WORK ITEM:
All lines holding the string "time" should be copied from the data below.

Dataset items
-*-

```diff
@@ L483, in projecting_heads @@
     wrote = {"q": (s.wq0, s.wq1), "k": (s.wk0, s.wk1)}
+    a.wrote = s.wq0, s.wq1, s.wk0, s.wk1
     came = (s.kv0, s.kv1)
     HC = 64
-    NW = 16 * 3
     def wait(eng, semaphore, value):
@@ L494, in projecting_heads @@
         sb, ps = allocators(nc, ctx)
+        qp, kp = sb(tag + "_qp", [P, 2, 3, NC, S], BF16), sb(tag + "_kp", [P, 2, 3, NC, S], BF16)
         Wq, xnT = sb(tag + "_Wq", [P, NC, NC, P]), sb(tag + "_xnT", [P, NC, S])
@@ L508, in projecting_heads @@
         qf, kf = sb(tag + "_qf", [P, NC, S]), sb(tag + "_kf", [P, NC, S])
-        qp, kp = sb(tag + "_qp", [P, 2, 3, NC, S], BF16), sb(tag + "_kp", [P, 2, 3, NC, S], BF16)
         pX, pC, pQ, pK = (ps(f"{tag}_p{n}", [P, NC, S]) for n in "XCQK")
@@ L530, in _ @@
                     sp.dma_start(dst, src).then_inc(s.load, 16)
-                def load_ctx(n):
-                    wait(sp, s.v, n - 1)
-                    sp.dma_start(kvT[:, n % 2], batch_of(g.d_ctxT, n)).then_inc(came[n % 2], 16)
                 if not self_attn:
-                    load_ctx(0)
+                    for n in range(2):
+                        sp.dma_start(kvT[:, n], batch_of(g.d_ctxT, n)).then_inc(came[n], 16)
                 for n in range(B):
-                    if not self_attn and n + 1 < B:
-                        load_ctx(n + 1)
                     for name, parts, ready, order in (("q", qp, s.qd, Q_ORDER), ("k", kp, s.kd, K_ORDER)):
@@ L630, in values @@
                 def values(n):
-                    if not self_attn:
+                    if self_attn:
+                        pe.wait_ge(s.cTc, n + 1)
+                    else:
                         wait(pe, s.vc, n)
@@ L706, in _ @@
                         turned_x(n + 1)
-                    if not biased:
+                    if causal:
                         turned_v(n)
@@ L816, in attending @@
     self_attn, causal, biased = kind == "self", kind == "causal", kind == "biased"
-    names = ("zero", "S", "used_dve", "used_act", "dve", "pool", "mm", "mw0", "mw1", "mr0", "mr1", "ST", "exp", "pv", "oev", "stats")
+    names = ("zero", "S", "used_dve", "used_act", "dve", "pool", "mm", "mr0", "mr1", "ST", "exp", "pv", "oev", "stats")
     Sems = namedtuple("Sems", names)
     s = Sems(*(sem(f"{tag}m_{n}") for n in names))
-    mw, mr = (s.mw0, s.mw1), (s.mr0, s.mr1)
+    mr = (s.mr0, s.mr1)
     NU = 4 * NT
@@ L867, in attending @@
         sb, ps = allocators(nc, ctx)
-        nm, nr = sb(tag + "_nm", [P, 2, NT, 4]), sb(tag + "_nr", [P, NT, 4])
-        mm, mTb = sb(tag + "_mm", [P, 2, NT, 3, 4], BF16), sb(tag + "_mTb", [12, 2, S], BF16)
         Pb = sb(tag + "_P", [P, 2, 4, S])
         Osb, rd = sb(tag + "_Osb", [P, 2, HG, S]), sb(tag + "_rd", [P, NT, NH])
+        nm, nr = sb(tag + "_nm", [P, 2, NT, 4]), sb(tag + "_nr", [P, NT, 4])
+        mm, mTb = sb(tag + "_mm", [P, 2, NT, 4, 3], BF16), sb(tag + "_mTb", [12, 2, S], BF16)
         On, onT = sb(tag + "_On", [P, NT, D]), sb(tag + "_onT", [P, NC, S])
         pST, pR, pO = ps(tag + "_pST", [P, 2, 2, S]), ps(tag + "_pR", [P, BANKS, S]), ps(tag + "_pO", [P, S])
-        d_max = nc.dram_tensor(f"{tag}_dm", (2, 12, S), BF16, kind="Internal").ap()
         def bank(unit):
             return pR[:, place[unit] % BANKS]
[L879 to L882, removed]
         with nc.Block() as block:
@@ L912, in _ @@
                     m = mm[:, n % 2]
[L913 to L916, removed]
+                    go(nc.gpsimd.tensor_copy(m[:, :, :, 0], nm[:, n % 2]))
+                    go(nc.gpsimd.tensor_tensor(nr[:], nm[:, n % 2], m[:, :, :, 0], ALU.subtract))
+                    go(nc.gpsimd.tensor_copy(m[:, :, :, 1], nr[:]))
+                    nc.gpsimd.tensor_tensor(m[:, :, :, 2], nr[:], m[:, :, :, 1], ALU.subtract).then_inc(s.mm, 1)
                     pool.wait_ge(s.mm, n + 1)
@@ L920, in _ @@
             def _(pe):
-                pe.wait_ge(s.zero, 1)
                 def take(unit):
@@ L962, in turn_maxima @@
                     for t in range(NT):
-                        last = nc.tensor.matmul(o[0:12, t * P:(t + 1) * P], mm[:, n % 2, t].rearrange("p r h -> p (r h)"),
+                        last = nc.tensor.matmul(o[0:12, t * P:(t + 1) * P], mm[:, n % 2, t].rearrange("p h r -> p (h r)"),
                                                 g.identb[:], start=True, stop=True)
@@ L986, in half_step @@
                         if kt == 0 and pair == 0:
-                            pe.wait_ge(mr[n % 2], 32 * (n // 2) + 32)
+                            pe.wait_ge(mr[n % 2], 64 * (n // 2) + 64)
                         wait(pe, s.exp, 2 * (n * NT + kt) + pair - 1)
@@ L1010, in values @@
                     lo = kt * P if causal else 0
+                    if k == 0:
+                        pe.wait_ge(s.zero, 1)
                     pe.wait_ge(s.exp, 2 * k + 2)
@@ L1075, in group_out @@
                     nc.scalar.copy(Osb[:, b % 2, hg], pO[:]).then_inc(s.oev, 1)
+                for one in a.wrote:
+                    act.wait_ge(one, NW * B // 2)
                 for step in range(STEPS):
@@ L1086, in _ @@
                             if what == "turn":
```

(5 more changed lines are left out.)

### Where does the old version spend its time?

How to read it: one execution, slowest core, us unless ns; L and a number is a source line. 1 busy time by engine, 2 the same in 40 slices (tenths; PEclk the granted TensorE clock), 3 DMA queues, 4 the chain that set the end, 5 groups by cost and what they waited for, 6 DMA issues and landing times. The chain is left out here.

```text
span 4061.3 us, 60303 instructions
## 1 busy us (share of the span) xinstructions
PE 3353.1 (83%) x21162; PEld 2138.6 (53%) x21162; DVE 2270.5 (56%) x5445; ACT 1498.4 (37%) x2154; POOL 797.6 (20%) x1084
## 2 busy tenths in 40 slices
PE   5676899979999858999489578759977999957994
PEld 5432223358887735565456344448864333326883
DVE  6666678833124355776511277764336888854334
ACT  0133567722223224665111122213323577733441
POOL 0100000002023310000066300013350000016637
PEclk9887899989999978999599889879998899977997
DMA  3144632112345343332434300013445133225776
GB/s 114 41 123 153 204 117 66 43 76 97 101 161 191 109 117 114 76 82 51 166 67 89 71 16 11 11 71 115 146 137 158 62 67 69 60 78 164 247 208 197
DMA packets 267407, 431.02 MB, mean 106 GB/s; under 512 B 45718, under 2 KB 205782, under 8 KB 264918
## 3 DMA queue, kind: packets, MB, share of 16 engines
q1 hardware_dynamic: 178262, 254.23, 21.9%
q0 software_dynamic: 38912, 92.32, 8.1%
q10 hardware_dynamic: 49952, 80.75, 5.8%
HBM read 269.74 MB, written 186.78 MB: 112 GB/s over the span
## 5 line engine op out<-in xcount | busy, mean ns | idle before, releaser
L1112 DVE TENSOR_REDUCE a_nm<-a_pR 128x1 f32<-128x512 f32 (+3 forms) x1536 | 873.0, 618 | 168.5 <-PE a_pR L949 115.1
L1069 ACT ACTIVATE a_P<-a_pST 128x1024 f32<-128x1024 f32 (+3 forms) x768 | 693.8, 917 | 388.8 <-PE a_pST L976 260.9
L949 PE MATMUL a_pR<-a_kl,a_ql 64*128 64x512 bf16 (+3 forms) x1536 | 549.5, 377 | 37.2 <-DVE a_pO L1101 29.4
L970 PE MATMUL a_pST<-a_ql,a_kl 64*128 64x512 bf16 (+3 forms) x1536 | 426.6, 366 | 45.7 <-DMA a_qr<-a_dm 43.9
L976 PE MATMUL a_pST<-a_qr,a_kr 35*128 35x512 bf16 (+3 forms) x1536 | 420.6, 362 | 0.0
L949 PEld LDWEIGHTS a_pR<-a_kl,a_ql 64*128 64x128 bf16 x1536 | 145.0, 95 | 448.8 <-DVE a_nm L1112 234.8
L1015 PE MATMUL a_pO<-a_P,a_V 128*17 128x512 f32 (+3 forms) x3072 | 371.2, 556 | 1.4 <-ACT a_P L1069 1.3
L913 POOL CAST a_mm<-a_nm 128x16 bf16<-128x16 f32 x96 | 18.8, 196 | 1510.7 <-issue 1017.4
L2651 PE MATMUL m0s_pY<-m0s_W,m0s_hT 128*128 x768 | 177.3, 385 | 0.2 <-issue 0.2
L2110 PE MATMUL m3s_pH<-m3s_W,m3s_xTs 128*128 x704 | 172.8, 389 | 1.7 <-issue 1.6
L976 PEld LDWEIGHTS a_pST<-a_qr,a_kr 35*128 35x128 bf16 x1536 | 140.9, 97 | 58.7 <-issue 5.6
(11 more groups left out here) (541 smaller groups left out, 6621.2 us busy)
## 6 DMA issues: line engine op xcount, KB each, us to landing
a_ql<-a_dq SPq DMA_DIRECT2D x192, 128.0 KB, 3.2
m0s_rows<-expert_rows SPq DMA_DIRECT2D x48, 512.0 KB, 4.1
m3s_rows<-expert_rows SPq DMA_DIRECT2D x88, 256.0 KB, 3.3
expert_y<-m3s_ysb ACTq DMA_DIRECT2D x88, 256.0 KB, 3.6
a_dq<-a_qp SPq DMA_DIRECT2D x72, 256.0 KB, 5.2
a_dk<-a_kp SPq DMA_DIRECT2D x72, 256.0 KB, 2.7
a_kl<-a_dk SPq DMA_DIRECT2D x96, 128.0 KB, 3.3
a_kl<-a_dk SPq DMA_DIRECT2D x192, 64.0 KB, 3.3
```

-*-

THE COMPLETED TASK:
### Where does the old version spend its time?
How to read it: one execution, slowest core, us unless ns; L and a number is a source line. 1 busy time by engine, 2 the same in 40 slices (tenths; PEclk the granted TensorE clock), 3 DMA queues, 4 the chain that set the end, 5 groups by cost and what they waited for, 6 DMA issues and landing times. The chain is left out here.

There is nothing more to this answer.